I reiterate my statement that Coq is the best computer game I've ever played.
Section MaybeMonad.
Definition retO (A:Set) (a:A) := Some a.
Definition bindO (A B : Set) (m:option A) (f:A -> option B)
:= match m with Some m' => f m' | None => None end.

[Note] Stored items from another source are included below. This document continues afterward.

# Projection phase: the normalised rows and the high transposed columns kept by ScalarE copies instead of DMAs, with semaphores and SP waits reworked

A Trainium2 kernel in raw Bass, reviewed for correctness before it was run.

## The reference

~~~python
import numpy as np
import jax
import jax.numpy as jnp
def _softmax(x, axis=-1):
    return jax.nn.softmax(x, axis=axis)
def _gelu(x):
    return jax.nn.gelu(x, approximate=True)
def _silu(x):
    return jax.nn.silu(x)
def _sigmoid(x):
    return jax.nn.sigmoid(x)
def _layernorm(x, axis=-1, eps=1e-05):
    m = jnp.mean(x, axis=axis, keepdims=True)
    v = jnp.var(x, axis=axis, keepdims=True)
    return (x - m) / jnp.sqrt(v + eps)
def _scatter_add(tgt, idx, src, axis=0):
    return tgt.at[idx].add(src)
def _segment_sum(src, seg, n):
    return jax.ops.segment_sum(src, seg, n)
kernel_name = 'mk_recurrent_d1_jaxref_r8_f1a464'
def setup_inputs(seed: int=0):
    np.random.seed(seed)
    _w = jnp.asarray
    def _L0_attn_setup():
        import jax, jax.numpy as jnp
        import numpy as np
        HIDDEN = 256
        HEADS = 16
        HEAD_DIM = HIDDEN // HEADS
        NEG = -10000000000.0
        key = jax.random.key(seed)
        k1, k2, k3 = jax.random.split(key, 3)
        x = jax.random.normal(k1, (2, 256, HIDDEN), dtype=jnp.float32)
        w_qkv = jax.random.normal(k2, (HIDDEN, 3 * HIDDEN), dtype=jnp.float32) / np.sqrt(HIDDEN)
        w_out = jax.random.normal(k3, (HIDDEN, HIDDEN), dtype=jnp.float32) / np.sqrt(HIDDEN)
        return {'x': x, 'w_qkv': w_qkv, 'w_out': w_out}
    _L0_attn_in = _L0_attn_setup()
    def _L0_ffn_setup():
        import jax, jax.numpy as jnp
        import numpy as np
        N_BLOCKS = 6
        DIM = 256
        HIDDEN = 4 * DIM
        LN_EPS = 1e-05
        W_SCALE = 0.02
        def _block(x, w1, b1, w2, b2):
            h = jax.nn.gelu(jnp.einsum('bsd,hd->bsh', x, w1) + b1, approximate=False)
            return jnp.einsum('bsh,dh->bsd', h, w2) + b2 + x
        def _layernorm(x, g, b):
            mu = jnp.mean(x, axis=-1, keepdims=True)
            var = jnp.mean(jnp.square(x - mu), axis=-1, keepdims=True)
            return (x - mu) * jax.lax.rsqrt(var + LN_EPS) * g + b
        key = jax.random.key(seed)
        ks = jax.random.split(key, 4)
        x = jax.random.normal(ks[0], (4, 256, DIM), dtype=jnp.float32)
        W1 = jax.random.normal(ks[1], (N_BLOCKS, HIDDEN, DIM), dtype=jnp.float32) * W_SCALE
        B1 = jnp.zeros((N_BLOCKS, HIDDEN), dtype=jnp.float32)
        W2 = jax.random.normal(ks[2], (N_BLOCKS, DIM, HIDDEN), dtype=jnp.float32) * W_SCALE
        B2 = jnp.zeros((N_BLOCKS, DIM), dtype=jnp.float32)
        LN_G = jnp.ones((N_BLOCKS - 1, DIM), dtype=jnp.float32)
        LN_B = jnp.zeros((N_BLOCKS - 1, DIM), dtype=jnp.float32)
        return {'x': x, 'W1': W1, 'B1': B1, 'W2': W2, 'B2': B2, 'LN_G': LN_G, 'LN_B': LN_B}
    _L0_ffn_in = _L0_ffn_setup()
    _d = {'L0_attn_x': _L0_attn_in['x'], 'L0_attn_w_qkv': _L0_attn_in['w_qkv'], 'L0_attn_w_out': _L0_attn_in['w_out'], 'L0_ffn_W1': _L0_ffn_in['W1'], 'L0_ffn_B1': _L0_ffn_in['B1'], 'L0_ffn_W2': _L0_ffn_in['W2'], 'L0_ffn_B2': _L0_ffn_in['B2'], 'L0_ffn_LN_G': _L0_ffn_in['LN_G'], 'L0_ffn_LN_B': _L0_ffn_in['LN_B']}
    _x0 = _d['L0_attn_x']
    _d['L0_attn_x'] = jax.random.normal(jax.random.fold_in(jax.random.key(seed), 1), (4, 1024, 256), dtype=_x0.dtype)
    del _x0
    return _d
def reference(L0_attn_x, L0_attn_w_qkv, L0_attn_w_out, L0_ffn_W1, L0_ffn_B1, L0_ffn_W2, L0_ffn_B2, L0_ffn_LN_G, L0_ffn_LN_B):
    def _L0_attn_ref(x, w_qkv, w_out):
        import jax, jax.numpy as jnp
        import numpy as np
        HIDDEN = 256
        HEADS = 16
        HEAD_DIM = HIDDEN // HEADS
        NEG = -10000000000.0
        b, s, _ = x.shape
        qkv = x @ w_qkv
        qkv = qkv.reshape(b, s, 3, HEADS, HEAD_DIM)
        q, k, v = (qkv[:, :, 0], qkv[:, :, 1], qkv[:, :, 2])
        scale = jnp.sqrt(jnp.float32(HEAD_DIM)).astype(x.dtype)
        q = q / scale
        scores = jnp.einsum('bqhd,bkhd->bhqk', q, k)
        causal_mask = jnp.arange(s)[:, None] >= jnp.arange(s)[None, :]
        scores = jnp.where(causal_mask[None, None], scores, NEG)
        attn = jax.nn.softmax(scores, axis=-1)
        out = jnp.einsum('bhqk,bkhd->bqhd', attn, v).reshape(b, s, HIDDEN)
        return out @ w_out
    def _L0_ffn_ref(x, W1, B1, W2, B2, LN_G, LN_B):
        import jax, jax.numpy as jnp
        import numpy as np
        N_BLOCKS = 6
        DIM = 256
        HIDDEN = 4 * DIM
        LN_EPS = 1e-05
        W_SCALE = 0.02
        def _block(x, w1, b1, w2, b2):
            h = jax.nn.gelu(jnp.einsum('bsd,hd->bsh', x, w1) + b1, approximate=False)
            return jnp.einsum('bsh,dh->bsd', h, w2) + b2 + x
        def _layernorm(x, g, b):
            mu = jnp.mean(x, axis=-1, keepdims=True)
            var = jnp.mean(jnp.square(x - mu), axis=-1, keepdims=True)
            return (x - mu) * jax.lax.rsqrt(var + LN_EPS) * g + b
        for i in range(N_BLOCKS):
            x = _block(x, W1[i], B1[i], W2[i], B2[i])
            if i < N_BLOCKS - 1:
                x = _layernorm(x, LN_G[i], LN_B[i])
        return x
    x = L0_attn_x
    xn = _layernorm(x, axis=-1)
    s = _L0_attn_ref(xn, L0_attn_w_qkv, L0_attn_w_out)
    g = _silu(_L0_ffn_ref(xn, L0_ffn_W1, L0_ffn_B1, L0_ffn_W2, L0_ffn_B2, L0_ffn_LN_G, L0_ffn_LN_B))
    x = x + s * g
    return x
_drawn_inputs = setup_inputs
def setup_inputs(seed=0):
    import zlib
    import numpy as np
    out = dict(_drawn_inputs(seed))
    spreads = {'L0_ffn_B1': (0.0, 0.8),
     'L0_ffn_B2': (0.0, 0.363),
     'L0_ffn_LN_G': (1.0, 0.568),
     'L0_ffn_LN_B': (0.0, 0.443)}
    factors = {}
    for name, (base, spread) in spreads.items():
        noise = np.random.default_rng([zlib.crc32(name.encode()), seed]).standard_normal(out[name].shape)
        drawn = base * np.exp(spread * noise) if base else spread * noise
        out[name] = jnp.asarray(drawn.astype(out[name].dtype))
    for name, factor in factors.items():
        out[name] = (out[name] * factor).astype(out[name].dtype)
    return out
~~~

(* return a >>= f = f a *)
Theorem first_law_opt :
forall (A B : Set) (a:A) (f:A -> option B),
bindO A B (retO A a) f = f a.
intros A B a f.
unfold bindO.
unfold retO.
reflexivity.
Qed.
(* (m >>= return) = m *)
Theorem second_law_opt :
forall (A:Set) (m : option A), bindO A A m (retO A) = m.
intros A m.
unfold bindO.
induction m.
unfold retO.
reflexivity.
reflexivity.
Qed.
(* (m >>= f) >>= g = m >>= (\x -> f x >>= g) *)
Theorem third_law_opt:
forall (A B C : Set) (m:option A) (a:A)
(f : A -> option B) (g : B -> option C),
bindO B C (bindO A B m f) g
= bindO A C m (fun x => bindO B C (f x) g).
intros A B C m a f g.
induction m.
unfold bindO.
reflexivity.
unfold bindO.
reflexivity.
Qed.
End MaybeMonad.
I reiterate my statement that Coq is the best computer game I've ever played.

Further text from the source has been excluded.